In fig. 9.16, P is a point in the interior of a parallelogram ABCD. Show that
(i) ar(∆APB) + ar(∆PCD) = \(\frac {1}{2}\) ar (||gm ABCD)
(ii) ar(∆APD) + ar(∆PBC) = ar(∆APB) + ar(∆PCD)
Solution:
Given: ABCD is a || gm in which P is any point interior to it.
To prove that:
(i) ar(∆APB) + ar(∆PCD) = \(\frac {1}{2}\) ar (||gm ABCD)
(ii) ar (∆APD) + ar(∆PBC) = ar(∆APB) + ar(∆PCD)
Construction: Through P draw a line parallel to AB which interacts with AD at M and BC at N.
Proof: In parallelogram ABCD,
AB || CD (opp sides of a ||gm)
But, AB || MN (by construction)
∴ MM || CD
In ABNM
AB || MN and AM || BN (opp sides of || gm)
∴ ABNM is a || gm
Again, ∆APB and || ABNM lie on the same base AB and between the same parallel lines AB and MN.
∴ ar (∆APB) = \(\frac {1}{2}\) ar (|| gm ABNM) ……(i)
Similarly, MNCD is a parallelogram.
Since ∆PCD and || gm MNCD lie on same base CD and between same parallel lines CD and MN.
Therefore, ar (∆PCD) = \(\frac {1}{2}\) ar (|| gm MNCD) ……(ii)
Adding (i) and (ii) we get,
ar(∆APB) + ar(∆PCD) = \(\frac {1}{2}\) [ar (|| gm ABNM) + ar (|| gm MNCD)]
∴ ar(∆APB) + ar(∆PCD) = \(\frac {1}{2}\) [ar (|| gm ABCD) ……(iii)
(ii) Similarly, itive draw a line through P and parallel to D.

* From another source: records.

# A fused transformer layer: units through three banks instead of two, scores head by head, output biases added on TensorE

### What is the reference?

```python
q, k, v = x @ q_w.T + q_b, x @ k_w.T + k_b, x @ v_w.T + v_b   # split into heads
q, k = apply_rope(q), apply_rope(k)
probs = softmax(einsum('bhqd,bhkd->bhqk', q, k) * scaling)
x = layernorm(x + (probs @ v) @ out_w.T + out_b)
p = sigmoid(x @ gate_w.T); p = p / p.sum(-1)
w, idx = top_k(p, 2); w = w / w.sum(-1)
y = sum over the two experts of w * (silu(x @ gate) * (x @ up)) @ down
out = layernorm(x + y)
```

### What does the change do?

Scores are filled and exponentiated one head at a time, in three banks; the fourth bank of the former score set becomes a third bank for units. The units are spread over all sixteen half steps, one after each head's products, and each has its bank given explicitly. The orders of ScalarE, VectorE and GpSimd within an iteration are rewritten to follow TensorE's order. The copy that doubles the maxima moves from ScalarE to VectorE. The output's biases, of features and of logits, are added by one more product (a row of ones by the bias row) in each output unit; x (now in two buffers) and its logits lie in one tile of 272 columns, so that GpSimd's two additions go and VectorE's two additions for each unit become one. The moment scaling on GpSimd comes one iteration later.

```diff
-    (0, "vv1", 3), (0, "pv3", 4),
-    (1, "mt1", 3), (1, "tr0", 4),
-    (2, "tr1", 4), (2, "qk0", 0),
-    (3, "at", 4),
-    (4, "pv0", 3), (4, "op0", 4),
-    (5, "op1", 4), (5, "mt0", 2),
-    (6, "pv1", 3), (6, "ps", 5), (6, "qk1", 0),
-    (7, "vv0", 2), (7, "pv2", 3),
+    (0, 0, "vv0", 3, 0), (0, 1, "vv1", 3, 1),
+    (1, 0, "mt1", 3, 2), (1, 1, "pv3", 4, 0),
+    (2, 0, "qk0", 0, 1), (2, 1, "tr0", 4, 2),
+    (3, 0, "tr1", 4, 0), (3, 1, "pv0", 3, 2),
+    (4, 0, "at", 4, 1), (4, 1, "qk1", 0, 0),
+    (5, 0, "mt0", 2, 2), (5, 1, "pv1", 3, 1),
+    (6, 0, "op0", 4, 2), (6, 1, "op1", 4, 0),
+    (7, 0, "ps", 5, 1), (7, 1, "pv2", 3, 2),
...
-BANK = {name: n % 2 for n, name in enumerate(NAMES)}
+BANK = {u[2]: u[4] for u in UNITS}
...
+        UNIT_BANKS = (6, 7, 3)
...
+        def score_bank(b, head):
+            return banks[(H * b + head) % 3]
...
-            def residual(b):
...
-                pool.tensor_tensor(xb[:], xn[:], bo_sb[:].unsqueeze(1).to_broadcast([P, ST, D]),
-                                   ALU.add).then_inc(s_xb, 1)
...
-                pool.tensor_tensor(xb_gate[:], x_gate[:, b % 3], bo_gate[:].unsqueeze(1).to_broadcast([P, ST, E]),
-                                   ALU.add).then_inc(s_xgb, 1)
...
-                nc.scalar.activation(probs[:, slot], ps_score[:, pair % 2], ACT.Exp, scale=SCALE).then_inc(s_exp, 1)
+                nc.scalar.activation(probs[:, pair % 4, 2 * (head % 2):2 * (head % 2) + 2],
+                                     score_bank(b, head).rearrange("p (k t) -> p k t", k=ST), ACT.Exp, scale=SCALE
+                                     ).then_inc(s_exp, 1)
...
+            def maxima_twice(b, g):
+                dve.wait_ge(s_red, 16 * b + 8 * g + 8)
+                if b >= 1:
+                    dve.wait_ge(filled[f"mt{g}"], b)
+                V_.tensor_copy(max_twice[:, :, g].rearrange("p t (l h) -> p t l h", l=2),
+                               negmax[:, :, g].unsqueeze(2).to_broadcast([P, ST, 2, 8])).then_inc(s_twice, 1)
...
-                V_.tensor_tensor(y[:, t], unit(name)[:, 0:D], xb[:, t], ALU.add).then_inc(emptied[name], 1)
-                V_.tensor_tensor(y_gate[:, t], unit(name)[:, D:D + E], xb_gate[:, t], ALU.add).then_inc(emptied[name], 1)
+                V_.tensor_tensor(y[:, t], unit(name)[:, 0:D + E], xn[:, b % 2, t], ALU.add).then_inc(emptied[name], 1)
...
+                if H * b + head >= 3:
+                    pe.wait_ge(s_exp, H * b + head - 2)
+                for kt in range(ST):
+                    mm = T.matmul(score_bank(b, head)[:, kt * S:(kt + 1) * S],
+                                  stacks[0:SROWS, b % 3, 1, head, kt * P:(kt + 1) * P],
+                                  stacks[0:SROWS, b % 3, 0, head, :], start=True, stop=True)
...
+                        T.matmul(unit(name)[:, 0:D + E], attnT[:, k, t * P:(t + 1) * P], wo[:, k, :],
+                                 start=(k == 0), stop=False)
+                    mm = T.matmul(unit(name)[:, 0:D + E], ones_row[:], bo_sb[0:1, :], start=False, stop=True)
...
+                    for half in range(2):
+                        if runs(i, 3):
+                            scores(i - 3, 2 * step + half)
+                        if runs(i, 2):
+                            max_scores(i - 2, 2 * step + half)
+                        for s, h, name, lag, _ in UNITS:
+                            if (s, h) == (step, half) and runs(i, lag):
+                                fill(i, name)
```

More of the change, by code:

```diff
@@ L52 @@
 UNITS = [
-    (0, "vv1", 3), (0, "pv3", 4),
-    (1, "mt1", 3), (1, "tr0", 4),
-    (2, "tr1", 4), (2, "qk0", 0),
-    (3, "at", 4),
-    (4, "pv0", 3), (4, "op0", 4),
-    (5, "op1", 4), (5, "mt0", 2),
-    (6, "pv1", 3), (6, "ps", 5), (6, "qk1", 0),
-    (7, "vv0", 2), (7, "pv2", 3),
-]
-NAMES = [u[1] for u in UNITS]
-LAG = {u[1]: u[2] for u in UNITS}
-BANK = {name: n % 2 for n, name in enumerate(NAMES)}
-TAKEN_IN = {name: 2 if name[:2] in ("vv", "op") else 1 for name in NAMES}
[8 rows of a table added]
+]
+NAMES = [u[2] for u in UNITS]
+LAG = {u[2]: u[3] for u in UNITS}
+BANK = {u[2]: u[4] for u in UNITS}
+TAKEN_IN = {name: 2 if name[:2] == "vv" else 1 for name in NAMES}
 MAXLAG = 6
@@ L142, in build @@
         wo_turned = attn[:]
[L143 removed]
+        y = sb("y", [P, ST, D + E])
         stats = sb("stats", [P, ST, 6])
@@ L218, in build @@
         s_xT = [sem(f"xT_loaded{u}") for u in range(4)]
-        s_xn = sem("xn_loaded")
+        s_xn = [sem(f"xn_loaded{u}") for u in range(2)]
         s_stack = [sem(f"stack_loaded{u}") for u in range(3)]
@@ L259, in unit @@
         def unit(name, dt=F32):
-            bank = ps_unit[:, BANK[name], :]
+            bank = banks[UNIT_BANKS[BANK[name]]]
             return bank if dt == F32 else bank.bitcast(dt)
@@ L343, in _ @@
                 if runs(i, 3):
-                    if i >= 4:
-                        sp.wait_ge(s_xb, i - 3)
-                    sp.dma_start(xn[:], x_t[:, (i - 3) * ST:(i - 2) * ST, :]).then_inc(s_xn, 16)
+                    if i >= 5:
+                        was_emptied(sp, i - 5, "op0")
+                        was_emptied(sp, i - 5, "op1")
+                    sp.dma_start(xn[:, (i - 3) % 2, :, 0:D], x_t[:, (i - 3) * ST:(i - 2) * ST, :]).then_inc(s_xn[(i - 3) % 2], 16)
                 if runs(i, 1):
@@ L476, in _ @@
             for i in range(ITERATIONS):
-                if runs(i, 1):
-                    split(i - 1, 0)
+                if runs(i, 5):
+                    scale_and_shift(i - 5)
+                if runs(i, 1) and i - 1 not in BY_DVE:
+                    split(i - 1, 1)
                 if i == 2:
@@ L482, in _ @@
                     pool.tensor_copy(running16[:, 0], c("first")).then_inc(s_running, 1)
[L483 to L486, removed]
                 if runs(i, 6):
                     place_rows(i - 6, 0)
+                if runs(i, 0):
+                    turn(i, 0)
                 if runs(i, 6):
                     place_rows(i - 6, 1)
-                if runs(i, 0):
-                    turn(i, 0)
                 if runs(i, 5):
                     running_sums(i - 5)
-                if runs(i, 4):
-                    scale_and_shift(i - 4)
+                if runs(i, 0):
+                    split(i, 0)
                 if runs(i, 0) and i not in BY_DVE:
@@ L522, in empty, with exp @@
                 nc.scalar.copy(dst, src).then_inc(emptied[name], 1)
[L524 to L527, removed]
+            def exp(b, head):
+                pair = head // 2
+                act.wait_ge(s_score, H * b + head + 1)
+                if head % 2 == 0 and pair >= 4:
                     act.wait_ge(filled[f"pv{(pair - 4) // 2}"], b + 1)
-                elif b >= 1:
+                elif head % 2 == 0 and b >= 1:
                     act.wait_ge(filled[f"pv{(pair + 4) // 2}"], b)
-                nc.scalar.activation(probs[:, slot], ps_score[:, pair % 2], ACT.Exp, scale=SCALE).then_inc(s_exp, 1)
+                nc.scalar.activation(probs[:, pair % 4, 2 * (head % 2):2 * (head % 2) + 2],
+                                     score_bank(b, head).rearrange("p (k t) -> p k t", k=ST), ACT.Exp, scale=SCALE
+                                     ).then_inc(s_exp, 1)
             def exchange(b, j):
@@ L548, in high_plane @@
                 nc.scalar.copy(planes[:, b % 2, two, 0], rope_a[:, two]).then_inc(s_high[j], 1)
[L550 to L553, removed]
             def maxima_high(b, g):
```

Then, ar(∆APD) + ar(∆PBC) = \(\frac {1}{2}\) ar (|| gm ABCD) ……(iv)
From equation (iii) and (iv) we can say
ar(∆APP) + ar(∆PBC) = ar(∆APB) + ar(∆PCD)
Question 5.
In fig. 9.17, PQRS and ABRS are parallelograms and X is any point on side BR. Show that
(i) ar (|| gm PQRS) = ar (|| gm ABRS)
(ii) ar (∆AXS) = \(\frac {1}{2}\) ar (|| gm PQRS)
Solution:
Parallelograms PQRS and ABRS are lying on the same base SR and in between the same parallel lines SR and PB.
We know that parallelograms lie on the same base and between the same parallel lines are equal in area,
∴ ar(|| gm PQRS) = ar(|| gm ABRS) ……(i)
(ii) Again, ∆AXS and || gm ABRS lie on the same base AS and between the same parallel lines AS and BR.
∴ ar (∆AXS) = \(\frac {1}{2}\) ar (|| gm ABRS)
or, ar (∆AXS) = \(\frac {1}{2}\) ar (|| gm PQRS) (from equ. (i))
Question 6.
A farmer was having a field in the form of a parallelogram PQRS. She took any point A on RS and joined it to point P and Q. In how many parts the field is divided? What is the shape of these parts? The fanner wants to saw wheat and pulses in equal portions of the field separately. How should she do it?
Solution:
According to the question, fields is divided into three-part. The shape of the three parts is triangular as ∆PSA, ∆PAQ, and ∆QRA.
Again, according to the question, the farmer wants to sow wheat and pulses in an equal portion of the field separately.
We know that if a parallelogram and triangle are on the same base and between the same parallels, then the area of the triangle is half the area of the parallelogram.
∴ ar(∆PAQ) = \(\frac {1}{2}\) ar (|| gm PQRS)
or, ar(∆PAQ) = ar(∆PSA) + ar(∆QRA)
So, farmers must sow wheat in triangular parts PAQ and pluses in other two triangular parts PSA and QRA, or, pulses in triangular parts PAQ and wheat in other two triangular parts PSA and QRA.